Energy-resolved real- and Fourier-space images of two condensates are shown for different separation distances. The fringes in between the condensates are at the same energy with the condensates.

Figure 4

(a) The time-integrated momentum space shows that condensation occurs at two distinctly different wave vectors. At $t=31\mathrm{ps}$ (marked by a blue arrow), the polariton dyad is in antiphase synchronization. At $t=54\mathrm{ps}$ (marked by an orange arrow), the polariton dyad is in in-phase synchronization. (b,c) Time-resolved interferograms at $t=31\mathrm{ps}$ and $t=54\mathrm{ps}$, respectively, showing the phase synchronization of the two condensates. The real-space scale bars in (b,c) apply to both horizontal and vertical directions.
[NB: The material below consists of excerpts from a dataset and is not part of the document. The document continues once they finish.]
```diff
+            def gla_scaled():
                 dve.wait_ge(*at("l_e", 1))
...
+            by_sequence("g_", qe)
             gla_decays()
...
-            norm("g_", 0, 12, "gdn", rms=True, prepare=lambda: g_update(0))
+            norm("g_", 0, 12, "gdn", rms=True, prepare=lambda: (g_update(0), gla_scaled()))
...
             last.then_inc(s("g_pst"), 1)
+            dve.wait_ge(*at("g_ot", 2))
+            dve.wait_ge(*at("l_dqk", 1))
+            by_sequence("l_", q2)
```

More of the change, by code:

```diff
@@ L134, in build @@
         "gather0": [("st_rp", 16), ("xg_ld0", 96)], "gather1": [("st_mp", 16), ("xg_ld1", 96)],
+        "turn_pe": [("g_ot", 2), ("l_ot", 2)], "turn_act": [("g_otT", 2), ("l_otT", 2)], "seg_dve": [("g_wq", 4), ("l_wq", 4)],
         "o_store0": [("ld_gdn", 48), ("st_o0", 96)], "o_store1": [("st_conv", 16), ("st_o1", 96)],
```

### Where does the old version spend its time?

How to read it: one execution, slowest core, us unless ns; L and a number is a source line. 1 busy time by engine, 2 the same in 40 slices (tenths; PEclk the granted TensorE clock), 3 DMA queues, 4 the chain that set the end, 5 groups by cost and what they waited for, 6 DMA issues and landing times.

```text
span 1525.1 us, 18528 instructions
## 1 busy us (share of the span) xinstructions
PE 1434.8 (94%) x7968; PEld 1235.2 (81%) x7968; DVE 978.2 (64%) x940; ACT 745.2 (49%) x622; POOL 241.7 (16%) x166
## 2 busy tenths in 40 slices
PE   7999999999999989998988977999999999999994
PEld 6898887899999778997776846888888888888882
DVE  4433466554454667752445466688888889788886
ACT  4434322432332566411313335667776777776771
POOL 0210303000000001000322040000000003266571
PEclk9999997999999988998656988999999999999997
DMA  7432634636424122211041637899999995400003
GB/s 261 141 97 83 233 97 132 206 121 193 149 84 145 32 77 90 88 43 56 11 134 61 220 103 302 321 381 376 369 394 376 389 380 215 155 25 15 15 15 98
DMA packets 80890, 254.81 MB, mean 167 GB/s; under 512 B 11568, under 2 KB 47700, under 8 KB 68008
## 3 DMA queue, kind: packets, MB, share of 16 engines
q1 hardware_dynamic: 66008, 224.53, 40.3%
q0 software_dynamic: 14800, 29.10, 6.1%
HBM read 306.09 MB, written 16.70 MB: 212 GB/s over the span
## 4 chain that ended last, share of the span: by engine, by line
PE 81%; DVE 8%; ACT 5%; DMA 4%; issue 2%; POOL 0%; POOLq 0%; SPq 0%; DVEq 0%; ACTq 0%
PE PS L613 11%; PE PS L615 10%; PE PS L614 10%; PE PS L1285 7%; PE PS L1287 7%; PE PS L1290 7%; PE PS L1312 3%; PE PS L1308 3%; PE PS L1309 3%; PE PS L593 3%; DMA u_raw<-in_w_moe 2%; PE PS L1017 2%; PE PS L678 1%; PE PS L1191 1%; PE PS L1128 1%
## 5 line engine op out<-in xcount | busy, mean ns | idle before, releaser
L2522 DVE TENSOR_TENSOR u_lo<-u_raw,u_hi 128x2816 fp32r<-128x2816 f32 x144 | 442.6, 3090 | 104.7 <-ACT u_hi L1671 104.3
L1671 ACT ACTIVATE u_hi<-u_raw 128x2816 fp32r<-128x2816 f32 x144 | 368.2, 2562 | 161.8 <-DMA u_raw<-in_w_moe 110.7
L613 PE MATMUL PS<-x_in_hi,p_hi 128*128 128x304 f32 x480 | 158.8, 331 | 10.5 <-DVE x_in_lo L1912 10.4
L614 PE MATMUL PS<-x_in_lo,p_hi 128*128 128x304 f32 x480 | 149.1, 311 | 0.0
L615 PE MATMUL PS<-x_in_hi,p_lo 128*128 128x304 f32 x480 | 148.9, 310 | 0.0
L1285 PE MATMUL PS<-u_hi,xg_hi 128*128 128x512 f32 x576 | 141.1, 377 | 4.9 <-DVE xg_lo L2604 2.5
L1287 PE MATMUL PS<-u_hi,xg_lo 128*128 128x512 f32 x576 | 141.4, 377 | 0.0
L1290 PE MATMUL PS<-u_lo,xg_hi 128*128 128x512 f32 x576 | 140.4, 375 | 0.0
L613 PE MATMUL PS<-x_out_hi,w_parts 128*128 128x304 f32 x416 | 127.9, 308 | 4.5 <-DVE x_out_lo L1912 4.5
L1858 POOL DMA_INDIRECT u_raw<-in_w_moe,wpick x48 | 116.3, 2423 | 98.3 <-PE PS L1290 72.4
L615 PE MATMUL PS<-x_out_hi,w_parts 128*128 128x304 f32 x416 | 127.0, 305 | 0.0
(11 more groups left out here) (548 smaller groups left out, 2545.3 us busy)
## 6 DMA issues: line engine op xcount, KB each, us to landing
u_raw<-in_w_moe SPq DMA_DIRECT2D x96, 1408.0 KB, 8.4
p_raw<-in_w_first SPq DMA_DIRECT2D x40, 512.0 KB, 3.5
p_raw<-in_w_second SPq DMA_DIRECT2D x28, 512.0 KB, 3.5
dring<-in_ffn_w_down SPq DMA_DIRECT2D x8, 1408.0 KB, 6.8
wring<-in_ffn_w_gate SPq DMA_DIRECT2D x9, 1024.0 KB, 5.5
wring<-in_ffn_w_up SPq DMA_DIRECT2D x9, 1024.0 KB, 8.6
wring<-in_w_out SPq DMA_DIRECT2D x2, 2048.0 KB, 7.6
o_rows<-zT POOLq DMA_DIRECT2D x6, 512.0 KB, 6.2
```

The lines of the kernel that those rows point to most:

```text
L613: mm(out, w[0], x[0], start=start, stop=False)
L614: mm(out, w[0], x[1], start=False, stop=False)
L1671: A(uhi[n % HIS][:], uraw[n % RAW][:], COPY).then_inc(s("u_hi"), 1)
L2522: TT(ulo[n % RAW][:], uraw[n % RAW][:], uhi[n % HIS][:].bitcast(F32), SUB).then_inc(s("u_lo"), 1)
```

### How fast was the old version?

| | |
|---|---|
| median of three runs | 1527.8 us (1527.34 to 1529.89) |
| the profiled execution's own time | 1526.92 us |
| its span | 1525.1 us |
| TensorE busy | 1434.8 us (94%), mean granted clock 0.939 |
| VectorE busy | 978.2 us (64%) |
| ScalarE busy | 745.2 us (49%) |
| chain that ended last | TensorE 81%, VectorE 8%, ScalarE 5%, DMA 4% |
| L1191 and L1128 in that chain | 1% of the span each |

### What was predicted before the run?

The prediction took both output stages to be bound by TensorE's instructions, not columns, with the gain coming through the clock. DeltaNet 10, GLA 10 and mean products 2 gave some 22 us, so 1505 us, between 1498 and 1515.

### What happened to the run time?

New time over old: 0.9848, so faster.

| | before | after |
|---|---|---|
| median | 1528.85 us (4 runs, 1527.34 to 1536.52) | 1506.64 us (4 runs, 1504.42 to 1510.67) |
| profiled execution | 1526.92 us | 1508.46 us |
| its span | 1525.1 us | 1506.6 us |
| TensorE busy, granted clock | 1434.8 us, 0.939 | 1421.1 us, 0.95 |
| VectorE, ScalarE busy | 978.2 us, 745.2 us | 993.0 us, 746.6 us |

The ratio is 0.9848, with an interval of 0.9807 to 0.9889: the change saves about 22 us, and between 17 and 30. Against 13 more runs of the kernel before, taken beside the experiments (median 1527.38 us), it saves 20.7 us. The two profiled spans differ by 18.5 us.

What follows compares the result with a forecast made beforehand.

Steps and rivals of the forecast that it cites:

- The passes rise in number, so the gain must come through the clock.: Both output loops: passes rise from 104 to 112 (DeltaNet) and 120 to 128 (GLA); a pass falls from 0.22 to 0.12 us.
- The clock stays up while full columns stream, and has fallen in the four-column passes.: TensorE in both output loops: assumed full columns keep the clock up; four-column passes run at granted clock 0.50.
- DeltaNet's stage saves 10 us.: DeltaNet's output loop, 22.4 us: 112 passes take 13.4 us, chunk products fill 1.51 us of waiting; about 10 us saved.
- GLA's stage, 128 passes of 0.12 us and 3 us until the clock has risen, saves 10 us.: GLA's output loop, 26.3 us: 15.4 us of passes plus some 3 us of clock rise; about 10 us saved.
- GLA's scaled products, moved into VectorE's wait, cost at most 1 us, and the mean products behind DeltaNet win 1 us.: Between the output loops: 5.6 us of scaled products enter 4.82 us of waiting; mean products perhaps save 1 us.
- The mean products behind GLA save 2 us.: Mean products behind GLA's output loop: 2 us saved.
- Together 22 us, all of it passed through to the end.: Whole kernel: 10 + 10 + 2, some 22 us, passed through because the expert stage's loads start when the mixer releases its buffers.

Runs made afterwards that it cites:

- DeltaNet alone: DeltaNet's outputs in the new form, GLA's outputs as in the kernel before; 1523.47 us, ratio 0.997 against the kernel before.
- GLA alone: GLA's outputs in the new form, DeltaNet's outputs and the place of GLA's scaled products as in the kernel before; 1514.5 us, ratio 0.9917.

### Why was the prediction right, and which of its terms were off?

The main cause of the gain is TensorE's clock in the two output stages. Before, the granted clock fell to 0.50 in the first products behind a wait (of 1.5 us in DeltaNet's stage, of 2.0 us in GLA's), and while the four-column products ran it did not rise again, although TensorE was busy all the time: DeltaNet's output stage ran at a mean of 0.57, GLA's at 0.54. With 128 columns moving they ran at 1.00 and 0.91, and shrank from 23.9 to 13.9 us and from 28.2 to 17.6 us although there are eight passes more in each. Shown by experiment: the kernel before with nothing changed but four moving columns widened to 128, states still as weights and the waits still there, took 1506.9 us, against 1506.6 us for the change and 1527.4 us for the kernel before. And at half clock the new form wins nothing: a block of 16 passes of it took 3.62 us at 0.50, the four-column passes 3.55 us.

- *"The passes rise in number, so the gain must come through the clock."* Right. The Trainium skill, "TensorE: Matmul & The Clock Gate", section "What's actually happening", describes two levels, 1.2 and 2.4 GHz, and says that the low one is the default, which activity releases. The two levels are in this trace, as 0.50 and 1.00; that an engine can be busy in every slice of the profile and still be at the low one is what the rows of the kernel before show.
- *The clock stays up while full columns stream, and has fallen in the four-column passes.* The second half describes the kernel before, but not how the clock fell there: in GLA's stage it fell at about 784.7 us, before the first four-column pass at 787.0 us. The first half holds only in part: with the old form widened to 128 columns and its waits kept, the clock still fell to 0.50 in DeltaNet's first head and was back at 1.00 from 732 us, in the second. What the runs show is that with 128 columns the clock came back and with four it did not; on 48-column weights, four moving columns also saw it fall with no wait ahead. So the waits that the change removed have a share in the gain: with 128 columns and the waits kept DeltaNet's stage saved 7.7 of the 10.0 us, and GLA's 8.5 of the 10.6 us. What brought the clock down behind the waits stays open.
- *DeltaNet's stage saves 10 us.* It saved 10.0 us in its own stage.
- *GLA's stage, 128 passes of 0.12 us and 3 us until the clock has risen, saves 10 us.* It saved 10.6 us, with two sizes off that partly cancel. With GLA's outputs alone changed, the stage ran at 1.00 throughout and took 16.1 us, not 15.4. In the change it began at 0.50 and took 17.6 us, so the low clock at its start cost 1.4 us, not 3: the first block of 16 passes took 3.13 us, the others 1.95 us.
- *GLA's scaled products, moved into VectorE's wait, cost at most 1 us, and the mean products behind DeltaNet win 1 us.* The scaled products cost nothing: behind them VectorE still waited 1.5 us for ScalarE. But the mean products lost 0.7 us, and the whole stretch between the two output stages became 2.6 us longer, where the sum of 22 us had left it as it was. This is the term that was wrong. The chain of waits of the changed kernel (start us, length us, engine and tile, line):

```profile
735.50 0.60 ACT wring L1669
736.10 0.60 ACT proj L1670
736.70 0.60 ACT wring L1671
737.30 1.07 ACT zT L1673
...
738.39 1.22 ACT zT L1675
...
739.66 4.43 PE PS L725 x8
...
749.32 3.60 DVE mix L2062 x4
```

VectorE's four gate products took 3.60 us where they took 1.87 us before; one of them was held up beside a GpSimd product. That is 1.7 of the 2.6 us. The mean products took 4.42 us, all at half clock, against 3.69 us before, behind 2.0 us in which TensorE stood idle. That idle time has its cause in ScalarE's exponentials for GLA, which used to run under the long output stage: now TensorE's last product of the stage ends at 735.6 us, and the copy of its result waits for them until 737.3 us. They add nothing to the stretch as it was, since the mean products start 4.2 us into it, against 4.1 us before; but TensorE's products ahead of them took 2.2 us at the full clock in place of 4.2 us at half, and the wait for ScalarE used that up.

The color scale in (a–c) is shown as an inset bar in (b). The data in (a,b,c) are normalized. (d) The intensity profiles of the interferograms at the positions marked by the vertical lines in (b) (dashed blue) and (c) (solid orange) provide a direct experimental observation of the $pi$ phase difference in the two synchronization regimes. The solid lines are the fits of a Gaussian function convoluted with a $\cos (ky+\varphi )$, giving a phase difference of $(0.98\pm 0.01)\times \pi$ between the two states. The zero of the horizontal axis is defined at the maximum of the intensity profile extracted from (c).

Figure 5

(a–d) Time-integrated real-space tomography images of the triangular array condensates are shown for $a=4\mu \mathrm{m}$ (a) and $a=5.5\mu \mathrm{m}$ (b). The real-space scale bar of (a) also applies to (b). (c,d) Simulations of the Ginzburg-Landau equation with random initial phase, averaged over 75 realizations at different separations matching the experimental conditions are shown. In (c), all three condensates are in phase. In (d), we plot the average of vortices with $\pm 1$ winding numbers shown in (e) and (f). The phase diagrams of (e) and (f) are shown in (g) and (h), proving that they are indeed vortex states with winding numbers of $+1$ (h) or $-1$ (g). (i,j) The time-resolved interferograms resulting from the interference of neighboring condensates are shown at $t=47.2\mathrm{ps}$ (i) and $t=65.9\mathrm{ps}$ (j). The color bar of (a) and (b) applies to the data of (i) and (j). (k) The intensity profiles of the interferograms along the lines marked by the vertical lines in (i) (dashed red) and (j) (dashed black) provide a direct experimental observation of the nearly $2\pi /3$ phase difference in the two synchronization regimes. The line profiles of (i) and (j) taken at $x=-1.9\mu \mathrm{m}$. The solid lines are the fits by the convolution of a Gaussian function with $\cos (ky+\varphi )$ resulting in a $(0.78\pm 0.02)\times \pi$ phase difference between the two fits.

Figure 6

The condensates flip from antisymmetric ($\pi$ phase difference) to symmetric states (zero phase difference), shown with black segments as a function of the separation distance for two values of the outflow wave number (a) $k_c=4$ and (b) $k_c=1$. The solid red curves are the Bessel functions, $J_0(k_{c}d)$.